The PII (Personally Identifiable Information) filter is a utility designed to enhance privacy and security by masking personal information present in text. This filter marks sensitive data, such as names, addresses, or phone numbers, with <strong> opening and closing tags, effectively highlighting them.

Additionally, the filter offers customization by accepting an array of entities, allowing users to specify which specific types of personal information should be masked. By selectively applying masking to only the designated entities, the PII filter provides a flexible solution for safeguarding sensitive data within text-based content.

Steps to integrate the pii filter

  • Import Necessary Modules: Begin by importing the required modules for configuring the PII filter.
from therix.core.pii_filter_config import PIIFilterConfig
  • Instantiate the PII filter

Instantiate PII Filter: Create an instance of the PII Filter config class by specifying the desired entities to mask.

pii_filter = PIIFilterConfig(config={entities : entities_to_mask})

Specify entities to mask (e.g., names and email address)

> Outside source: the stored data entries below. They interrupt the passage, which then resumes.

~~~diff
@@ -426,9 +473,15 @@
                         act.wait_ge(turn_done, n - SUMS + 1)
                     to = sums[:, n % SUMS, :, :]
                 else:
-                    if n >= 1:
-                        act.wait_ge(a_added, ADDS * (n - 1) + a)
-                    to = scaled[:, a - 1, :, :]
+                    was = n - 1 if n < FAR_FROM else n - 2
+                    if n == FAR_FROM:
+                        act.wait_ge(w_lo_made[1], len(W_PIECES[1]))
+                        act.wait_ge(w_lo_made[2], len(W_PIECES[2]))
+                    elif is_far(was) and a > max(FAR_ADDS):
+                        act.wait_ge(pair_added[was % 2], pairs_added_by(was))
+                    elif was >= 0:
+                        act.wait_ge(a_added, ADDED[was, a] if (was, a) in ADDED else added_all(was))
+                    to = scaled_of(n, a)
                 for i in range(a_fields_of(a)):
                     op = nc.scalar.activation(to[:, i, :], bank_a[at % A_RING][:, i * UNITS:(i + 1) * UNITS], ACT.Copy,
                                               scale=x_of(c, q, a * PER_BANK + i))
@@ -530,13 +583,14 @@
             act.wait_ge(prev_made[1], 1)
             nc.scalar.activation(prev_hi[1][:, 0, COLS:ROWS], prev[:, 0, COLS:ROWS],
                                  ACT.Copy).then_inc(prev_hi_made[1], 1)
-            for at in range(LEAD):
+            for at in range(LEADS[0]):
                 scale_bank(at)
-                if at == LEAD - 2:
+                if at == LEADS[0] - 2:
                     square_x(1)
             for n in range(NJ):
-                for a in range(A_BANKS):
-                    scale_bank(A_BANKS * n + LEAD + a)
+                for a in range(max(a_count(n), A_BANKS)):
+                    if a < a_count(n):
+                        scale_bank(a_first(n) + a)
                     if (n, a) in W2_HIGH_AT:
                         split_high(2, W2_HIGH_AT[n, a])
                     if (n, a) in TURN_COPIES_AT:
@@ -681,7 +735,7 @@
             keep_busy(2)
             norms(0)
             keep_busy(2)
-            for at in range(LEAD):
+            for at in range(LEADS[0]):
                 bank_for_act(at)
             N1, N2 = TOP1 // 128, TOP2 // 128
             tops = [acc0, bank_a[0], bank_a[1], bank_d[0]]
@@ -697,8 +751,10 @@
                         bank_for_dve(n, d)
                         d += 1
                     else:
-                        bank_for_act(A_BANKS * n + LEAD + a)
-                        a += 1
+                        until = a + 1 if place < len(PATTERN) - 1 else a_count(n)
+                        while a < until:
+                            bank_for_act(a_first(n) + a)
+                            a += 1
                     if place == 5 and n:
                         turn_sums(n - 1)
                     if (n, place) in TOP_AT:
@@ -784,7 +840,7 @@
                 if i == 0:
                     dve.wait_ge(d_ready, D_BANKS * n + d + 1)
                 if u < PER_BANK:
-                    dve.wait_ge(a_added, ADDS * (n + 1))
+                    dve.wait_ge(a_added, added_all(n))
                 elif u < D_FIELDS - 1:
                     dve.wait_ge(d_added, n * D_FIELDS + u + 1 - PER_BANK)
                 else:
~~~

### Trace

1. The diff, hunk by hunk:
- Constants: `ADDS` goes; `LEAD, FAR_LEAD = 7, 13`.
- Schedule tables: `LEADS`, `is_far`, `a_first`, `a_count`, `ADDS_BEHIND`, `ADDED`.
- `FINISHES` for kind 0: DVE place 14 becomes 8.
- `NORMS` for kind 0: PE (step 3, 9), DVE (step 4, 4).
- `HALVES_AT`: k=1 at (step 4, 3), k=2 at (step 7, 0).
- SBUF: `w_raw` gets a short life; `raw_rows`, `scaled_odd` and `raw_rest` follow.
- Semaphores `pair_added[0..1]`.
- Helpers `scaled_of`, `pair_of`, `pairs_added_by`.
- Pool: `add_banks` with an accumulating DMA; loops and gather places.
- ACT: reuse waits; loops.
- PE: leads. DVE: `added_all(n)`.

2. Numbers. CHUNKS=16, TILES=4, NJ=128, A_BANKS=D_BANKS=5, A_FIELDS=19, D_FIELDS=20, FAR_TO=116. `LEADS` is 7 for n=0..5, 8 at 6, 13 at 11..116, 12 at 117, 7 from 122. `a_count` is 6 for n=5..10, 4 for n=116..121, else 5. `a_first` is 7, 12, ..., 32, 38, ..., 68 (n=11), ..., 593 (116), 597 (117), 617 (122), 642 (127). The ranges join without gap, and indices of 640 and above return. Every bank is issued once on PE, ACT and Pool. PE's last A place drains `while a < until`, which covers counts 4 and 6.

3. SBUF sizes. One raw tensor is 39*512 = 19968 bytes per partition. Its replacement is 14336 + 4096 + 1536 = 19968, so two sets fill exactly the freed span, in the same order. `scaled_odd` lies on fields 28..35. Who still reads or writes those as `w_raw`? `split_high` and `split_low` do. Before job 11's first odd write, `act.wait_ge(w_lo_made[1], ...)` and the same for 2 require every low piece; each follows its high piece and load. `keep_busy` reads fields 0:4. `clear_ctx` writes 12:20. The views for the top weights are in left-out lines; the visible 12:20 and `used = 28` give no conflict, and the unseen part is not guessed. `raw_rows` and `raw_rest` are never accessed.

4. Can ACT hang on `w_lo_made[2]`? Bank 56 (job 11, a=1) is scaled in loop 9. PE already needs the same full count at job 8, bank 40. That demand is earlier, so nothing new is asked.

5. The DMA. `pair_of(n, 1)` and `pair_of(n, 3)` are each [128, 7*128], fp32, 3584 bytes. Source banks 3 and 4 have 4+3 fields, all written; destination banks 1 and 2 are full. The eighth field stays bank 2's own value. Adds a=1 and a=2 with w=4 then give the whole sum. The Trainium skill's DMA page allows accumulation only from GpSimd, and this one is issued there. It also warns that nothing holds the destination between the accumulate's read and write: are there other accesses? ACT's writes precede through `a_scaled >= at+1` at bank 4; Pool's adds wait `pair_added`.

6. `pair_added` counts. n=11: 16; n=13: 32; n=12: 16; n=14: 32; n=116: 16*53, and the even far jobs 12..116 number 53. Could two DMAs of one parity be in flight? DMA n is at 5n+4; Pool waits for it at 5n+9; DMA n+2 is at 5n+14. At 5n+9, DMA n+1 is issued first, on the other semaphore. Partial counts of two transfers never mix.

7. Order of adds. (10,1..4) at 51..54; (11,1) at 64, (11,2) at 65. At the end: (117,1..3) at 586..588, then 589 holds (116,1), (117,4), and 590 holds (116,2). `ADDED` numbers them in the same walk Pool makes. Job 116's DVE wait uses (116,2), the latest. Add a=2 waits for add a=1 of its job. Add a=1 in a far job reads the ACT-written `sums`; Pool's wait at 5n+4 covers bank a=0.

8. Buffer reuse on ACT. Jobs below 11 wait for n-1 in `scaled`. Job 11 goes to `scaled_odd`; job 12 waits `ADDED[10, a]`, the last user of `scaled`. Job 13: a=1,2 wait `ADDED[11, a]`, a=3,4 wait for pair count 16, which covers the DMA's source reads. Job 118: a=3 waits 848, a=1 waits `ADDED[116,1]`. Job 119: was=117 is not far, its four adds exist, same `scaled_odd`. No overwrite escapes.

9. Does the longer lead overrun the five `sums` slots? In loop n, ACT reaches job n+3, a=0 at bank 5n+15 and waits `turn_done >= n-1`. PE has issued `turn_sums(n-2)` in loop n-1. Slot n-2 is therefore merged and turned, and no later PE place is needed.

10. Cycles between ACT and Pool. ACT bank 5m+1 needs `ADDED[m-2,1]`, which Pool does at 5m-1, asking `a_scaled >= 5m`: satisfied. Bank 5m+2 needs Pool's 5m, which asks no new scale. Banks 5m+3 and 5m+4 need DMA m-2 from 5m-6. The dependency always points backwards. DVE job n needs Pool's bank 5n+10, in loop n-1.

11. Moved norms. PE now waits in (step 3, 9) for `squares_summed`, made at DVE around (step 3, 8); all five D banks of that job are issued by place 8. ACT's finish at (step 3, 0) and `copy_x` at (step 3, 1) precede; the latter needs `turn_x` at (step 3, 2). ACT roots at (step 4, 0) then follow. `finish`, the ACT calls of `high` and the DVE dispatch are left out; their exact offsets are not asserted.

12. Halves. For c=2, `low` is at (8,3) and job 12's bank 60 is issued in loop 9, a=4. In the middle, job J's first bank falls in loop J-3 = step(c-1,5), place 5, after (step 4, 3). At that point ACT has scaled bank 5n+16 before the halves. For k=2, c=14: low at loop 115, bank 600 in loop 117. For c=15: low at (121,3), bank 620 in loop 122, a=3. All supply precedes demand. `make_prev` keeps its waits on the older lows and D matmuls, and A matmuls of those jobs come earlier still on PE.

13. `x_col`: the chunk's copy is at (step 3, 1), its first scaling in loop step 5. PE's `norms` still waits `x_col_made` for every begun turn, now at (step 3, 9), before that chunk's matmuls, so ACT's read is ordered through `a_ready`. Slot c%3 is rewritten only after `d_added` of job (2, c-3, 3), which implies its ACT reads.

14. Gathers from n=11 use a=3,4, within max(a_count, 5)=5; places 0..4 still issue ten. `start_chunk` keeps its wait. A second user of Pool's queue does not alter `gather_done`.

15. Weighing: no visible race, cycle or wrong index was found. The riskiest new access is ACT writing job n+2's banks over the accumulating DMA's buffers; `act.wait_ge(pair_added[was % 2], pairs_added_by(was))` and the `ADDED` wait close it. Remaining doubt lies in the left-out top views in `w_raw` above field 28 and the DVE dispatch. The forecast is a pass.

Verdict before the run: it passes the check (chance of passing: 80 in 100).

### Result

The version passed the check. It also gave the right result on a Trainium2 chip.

entities_to_mask = [PERSON, EMAIL_ADDRESS]
  • Add PII Filter to Agent: Use the .add() method to add the PIIFilter to your Therix agent.
agent.add(pii_filter)

By following these steps and adjusting the parameters as needed, you can seamlessly integrate the PII filter into your Therix agent. Whether you need to mask specific types of personally identifiable information or ensure privacy and security in your text-based content, the PII filter offers a versatile solution for safeguarding sensitive data.

List of valid entities

As of now therix supports masking of the following entities:

  • CREDIT_CARD : A credit card number is between 12 to 19 digits.
  • CRYPTO : A Crypto wallet number. Currently only Bitcoin address is supported.
  • DATE_TIME : Absolute or relative dates or periods or times smaller than a day.
  • EMAIL_ADDRESS : An email address identifies an email box to which email messages are delivered.
  • IBAN_CODE : The International Bank Account Number (IBAN) is an internationally agreed system of identifying bank accounts across national borders to facilitate the communication and processing of cross-border transactions with a reduced risk of transcription errors.
  • IP_ADDRESS : An Internet Protocol (IP) address (either IPv4 or IPv6).
  • NRP : A person’s Nationality, religious or political group.
  • LOCATION : Name of politically or geographically defined location (cities, provinces, countries, international regions, bodies of water, mountains).
  • PERSON : A full person name, which can include first names, middle names or initials, and last names.
  • PHONE_NUMBER : A telephone number.
  • MEDICAL_LICENSE : Common medical license numbers.
  • URL : A Uniform Resource Locator, a pointer to a "resource" on the World Wide Web.

Example

pii_filter_agent = Agent(name="PII Filter Agent")

(pii_filter_agent
.add(YourConfigurations(config={ ''' Required configurations ''' }))
.add(PIIFilterConfig(config={ ''' PII Filter added '''
'entities': [ '''Add desired entities''' ]
}))
.save())

In this way we have sucessfully added PII Filter to our therix agent. Which masks the Personally Identifiable Information based on the entities provided.